The proposed method is not without limitations. The main one is that required data are difficult to obtain. However, due to the increase in use of electronic medium for social interaction, such as social network sites (Leskovec et al., 2005; Wellman, 1999), and the rise of machine-readable databases with interaction data, such as online repositories of scientific papers (e.g. Newman, 2001a), we believe that this type of data is likely to become more common in the future. In addition, as we are exploring the decision processes of nodes, this method relies on networks where the nodes are in charge of their ties. This is not always the case. For example, in the movie network (Watts and Strogatz, 1998) or the Broadway musical network (Uzzi and Spiro, 2005), ties among people might not entirely reflect people's decisions as it is the casting directors that design the teams of people working together on projects.

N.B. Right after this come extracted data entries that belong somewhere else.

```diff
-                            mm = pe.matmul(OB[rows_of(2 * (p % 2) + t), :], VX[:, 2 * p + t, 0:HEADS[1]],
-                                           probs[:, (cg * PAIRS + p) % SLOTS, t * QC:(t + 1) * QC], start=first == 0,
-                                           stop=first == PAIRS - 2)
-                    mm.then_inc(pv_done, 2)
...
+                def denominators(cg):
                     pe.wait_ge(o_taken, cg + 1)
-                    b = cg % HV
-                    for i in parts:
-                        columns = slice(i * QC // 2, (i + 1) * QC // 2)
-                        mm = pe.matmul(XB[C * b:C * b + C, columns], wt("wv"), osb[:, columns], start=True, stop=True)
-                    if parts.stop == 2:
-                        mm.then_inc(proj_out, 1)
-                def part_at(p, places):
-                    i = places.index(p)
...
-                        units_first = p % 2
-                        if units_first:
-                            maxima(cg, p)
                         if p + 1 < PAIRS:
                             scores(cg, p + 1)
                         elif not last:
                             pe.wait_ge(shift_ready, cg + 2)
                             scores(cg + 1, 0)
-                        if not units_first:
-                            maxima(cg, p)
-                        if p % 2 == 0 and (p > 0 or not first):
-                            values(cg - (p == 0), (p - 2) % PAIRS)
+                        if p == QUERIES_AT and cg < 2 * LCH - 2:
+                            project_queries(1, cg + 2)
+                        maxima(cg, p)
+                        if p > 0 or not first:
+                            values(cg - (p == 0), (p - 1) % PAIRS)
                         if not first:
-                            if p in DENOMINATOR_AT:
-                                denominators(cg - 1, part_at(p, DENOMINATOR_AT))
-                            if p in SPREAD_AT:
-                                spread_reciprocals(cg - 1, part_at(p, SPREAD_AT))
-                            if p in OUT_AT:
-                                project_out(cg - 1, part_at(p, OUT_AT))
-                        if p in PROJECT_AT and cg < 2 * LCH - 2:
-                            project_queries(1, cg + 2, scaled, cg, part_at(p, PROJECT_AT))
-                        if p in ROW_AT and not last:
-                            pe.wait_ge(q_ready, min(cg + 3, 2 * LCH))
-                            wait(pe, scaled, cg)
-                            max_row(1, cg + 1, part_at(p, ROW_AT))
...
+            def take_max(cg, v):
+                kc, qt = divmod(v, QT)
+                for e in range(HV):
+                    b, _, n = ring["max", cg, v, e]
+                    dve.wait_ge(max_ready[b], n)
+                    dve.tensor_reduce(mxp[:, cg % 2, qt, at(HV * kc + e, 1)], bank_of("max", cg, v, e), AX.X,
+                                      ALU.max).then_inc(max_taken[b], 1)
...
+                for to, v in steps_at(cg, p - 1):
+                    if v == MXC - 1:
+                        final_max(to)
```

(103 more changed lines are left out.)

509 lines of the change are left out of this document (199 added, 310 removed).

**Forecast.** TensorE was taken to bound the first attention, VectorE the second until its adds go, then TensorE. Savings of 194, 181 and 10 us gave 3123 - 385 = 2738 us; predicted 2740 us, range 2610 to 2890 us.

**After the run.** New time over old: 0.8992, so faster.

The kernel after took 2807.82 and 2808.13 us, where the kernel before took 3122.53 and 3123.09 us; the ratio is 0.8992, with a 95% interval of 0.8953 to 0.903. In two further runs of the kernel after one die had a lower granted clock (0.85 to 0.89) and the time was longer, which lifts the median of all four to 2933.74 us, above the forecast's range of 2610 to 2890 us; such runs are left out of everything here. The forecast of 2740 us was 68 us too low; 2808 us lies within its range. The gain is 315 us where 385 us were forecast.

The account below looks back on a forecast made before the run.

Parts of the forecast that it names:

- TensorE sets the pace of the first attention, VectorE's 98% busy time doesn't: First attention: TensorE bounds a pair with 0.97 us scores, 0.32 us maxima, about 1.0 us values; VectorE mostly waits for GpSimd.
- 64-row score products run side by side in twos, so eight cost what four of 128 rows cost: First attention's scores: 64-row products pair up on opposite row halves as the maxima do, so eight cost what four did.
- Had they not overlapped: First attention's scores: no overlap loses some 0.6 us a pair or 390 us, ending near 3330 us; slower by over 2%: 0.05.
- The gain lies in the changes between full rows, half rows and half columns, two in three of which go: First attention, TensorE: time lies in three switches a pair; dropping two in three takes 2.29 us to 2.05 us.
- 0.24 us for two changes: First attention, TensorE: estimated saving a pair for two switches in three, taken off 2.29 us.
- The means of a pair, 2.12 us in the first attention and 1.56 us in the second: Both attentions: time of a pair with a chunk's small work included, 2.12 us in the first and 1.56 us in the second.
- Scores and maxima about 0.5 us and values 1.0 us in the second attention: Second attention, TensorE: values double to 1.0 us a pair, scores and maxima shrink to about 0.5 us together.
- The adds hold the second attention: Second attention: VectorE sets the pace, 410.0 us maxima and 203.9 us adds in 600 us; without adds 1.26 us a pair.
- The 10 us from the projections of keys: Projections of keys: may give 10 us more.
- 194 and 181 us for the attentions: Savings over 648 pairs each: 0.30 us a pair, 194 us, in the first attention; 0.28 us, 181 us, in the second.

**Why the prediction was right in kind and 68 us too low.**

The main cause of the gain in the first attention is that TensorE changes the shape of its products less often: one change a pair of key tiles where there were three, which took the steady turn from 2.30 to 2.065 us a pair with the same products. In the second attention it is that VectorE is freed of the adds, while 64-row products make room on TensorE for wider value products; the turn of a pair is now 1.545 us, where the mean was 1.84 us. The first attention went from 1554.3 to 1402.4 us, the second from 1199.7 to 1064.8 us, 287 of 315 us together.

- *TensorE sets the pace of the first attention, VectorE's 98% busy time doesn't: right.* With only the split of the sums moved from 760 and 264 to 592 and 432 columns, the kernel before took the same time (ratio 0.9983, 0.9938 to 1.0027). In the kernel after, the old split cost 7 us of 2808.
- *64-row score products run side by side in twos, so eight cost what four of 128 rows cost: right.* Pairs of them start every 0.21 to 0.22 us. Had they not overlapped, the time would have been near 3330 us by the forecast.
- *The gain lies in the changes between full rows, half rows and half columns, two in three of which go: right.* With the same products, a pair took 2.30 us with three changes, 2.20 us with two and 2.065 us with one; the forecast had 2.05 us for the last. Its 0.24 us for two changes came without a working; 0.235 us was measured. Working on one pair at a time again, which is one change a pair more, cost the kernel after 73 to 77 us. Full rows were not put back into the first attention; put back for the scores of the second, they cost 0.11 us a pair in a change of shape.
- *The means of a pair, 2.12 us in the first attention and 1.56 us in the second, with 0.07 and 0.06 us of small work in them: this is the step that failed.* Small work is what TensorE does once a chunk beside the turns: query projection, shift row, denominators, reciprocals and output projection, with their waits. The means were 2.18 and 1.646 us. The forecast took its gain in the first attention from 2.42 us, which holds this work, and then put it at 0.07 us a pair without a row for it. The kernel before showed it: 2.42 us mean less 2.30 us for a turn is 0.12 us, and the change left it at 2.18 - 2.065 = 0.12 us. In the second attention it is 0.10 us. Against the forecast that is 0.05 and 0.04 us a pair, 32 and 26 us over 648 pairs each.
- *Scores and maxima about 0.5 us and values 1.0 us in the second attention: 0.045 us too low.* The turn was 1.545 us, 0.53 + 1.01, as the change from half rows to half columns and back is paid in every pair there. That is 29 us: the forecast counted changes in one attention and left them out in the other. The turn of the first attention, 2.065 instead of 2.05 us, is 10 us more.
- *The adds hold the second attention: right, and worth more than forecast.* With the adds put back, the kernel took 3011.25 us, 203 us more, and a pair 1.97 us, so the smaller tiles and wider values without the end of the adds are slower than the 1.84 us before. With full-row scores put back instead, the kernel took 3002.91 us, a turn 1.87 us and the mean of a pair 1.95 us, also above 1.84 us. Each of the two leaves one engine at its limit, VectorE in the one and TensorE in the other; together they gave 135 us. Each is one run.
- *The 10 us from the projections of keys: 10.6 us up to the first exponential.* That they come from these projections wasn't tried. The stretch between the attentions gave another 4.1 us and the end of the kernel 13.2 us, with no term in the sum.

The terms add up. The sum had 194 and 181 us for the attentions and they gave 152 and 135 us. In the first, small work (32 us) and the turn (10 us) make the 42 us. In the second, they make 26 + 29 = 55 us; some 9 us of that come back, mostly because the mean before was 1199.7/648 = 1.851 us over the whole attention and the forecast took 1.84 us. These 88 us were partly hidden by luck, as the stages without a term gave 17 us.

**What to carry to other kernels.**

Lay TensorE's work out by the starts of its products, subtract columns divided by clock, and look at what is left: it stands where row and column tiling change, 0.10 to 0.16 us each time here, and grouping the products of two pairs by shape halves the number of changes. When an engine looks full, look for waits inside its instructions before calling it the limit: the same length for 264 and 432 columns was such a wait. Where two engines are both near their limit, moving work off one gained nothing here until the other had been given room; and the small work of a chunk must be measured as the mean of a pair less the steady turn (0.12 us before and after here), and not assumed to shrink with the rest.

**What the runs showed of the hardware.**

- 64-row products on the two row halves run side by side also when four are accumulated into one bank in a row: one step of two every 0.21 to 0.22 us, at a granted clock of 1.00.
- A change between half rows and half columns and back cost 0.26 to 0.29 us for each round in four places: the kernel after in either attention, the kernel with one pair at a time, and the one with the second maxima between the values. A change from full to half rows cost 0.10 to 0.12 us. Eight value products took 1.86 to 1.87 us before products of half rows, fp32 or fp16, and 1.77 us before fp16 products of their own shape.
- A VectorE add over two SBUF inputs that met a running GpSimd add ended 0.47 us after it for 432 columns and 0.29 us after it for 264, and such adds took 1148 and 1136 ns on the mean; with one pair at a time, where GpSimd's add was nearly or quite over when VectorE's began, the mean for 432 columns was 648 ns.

The method developed in this chapter is general and flexible. From an actor-based perspective, researchers can test additional growth mechanisms. These could include the geodesic distance among nodes (Wasserman and Pattison, 1996) or dyadic covariates (Snijders, 2001). Furthermore, the method is not limited to social networks. For example, if the sequence in which neurons create synapses and gap junctions can be recorded, this method might yield new and interesting findings. Moreover, the method is not limited to an actor-based perspective. A dyad-based perspective might be adopted to study undirected networks. This would require new terms that take into consideration the decisional process of both nodes when forming a tie. An example of an undirected network where the exact sequence of ties is possible to map is the airport network used in Chapter 3 as routes start and terminate at specific points in time. Moreover, in this network, the weakening of ties (or decrease of capacity) also occurs at specific times.